May 17 2010
ATDF, a wholly owned subsidiary of SEMATECH, and The University of Texas at Austin (UT), have joined forces to create the Advanced Processing and Prototyping Center (AP2C), a highly specialized R&D program designed to speed leading-edge nanoelectronic technology to the marketplace.
The AP2C combines UT's world-class research with ATDF's leading-edge processing and SEMATECH's industry know-how, and builds on Texas' established reputation as a leader in the electronics industry. Funded with an approximately $5 million grant from the Defense Advanced Research Projects Agency (DARPA), the AP2C will investigate a wide range of revolutionary devices and materials which incorporate advanced microchip manufacturing technologies.
"The AP2C fits in well with the plans of Governor Perry and the UT System to develop a state and federal partnership for advancing nanotechnology in Texas," said Robert Barnhill, UT System vice-chancellor for Research and Technology Transfer.
Added Sanjay Banerjee, director of the UT Microelectronics Research Center and lead university researcher for the AP2C: "This new center is an excellent way to encourage promising research ideas, develop them, and then accelerate the best ones to quicken the pace of technology."
"Continuous advancements in leading edge and emerging technology areas are critical for future generations of the even more intense information-processing and storage needed to enable personalized medicine, on-demand entertainment, fully virtualized retail commerce, and the most sophisticated military and homeland security systems," said Dave Anderson, ATDF general manager.
The AP2C will be distributed physically within existing offices and labs at UT Austin, UT Dallas, SEMATECH, and ATDF. It will involve the efforts of approximately 200 professors, graduate students, engineers, and manufacturing technicians, significantly leveraging the regional nanoelectronics research infrastructure.
"With the AP2C, we have added another dynamic and innovative R&D resource to our portfolio of leading-edge development," said Anderson. "Here we can develop and test the new materials and innovative device structures and processing methods that will enable the electronics industry to accelerate, as well as drive the spillover benefits into other industries, such as biotechnology and energy."
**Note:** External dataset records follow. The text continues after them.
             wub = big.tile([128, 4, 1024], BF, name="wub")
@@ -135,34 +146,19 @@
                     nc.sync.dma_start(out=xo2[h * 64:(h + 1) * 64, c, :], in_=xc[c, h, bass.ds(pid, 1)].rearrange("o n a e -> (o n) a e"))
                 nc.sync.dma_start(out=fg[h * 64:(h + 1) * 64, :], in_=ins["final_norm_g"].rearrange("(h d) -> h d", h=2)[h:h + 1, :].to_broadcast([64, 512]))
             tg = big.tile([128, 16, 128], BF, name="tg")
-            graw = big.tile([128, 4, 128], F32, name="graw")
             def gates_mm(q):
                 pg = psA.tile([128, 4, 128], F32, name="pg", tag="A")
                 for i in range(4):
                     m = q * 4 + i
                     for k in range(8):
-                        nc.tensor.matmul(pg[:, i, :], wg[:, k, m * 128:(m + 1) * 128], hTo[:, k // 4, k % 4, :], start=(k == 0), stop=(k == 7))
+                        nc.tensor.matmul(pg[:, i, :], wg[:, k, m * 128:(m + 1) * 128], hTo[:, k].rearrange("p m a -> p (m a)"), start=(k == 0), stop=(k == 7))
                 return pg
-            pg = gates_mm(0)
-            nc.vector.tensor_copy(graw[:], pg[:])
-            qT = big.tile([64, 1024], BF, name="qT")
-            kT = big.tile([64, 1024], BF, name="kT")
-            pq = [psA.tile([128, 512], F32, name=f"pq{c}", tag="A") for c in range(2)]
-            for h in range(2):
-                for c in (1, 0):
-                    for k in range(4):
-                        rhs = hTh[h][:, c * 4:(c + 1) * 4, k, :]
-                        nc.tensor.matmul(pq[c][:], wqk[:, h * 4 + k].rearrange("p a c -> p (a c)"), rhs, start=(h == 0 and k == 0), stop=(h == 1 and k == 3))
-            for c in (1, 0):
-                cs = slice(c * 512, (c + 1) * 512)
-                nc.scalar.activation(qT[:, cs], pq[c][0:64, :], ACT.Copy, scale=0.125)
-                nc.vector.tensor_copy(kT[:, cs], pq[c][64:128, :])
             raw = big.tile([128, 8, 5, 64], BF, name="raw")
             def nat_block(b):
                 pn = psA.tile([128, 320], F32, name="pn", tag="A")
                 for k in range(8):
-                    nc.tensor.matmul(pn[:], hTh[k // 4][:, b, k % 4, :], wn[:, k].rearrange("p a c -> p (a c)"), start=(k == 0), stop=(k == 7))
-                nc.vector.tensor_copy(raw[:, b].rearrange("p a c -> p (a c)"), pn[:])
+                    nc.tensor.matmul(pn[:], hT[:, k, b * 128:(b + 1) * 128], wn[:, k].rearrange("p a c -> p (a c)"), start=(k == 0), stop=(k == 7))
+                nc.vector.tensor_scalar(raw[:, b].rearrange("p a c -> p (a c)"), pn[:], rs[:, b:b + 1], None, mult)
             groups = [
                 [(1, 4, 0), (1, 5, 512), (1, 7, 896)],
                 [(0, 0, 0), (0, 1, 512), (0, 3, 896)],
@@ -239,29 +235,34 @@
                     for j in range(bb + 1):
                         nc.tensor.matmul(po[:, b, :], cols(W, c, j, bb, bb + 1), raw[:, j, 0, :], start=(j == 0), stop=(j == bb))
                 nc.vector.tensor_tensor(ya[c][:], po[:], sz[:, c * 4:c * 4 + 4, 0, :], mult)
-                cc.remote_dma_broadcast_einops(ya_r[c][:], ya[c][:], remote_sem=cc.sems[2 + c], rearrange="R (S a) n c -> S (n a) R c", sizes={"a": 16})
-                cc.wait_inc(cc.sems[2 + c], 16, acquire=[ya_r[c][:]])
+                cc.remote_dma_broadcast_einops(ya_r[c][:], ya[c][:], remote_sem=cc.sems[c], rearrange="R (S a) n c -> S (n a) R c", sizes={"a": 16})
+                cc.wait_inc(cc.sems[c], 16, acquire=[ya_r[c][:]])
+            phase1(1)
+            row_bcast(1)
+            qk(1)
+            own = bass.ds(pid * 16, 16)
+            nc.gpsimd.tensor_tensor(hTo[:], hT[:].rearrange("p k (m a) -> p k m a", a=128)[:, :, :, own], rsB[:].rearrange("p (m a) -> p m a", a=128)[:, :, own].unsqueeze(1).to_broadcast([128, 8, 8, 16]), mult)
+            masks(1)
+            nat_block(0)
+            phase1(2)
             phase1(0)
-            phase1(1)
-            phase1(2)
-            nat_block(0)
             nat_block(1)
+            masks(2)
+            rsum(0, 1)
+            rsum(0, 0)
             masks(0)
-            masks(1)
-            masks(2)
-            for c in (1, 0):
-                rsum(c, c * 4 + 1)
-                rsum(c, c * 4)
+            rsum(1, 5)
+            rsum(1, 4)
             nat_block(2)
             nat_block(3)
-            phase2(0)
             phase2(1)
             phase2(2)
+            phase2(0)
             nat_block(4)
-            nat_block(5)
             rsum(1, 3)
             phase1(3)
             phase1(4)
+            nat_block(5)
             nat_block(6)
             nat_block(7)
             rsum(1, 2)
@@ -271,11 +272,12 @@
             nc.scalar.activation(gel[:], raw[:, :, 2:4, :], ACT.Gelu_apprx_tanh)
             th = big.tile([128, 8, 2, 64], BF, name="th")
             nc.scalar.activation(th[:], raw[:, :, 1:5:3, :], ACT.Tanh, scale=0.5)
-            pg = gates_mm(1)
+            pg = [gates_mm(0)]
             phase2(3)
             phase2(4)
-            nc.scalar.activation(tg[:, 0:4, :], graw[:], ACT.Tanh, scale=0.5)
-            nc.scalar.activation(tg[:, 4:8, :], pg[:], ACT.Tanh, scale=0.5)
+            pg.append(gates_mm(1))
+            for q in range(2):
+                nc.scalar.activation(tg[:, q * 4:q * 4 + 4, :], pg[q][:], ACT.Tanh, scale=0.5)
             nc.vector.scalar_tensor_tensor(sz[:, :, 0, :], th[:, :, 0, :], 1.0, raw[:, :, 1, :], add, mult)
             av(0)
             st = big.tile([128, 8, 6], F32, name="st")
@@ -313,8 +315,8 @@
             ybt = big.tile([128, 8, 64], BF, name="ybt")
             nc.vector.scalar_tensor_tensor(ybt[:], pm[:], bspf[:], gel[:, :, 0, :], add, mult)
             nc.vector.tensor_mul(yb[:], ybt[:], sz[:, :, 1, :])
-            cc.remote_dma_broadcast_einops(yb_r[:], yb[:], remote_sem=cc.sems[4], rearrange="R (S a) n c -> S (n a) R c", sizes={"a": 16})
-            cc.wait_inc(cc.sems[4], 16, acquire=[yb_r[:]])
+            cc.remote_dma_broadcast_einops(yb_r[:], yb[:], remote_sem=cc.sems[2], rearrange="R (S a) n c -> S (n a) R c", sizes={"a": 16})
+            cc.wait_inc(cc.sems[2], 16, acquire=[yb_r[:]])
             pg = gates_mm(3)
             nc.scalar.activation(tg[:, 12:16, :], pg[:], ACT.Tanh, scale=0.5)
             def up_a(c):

The AP2C will help enable R&D for many new technologies and products, including:
- Development and evaluation of nanoimprint technology, a revolutionary approach that could dramatically lower the cost of producing nanotechnology products, including electronic and biomedical devices
- Techniques needed to build "electronic noses," devices that have the ability to sense harmful chemicals, spoiled food, and illegal drugs
- New types of computer chips made of novel materials and structures, enabling faster communications devices that generate less heat and need less power to operate
- Advances in electron microscopes for the measurements required to develop next-generation nano-manufacturing tools and processes
AP2C Technical Details
The AP2C will complement work begun in 2004 at the Advanced Materials Research Center (AMRC), a state-funded, cooperative program between SEMATECH and Texas universities. ATDF, a leading advanced nanoscale manufacturing research facility, will offer accelerated production assessments of the most promising experimental devices and structures emerging from AP2C university projects.
Overall, AP2C projects will involve use of nanowires, silicon-germanium-carbon structures, imprint lithography, and substrates composed of high-mobility compound semiconductors bonded with silicon for advanced complementary metal oxide semiconductor (CMOS) technology. Other targeted technologies will include directed self-assembly for patterning, hybrid composite materials, spintronics memory, quantum transport and optical interconnects.
Specific AP2C projects initially will include:
- Fabrication of nanoscale field-effect transistors (FETs) composed of germanium nanowires
- Incorporation of carbon in silicon and germanium substrates to enable III-V compound semiconductors to be incorporated in semiconductor devices on a silicon wafer
- Step-and-flash imprint lithography, a revolutionary technology which uses a mold-like template to "stamp" extremely small structures into microchips or other nanotechnology or biotechnology devices
- Circuit patterning through directed self-assembly, an experimental way of "growing" circuit patterns directly on a chip
- Quantum transport, based on quantum mechanics to model the movement of electrons through nanoelectronics device switches
- Optical interconnects, involving the use of lasers instead of copper or other metals to connect devices on a chip
"AP2C will help define the future shape of nanoelectronics, and will allow our industry and other industries that have traditionally benefited from advancements in smaller, faster, innovative chip manufacturing capabilities, to continue accelerating forward," said Randy Goodall, director of External Programs for SEMATECH. "The resulting productivity in research, manufacturing, business and personal life will, in turn, benefit the industries and careers of the future -- keeping Texas in the race for leadership in technology innovation."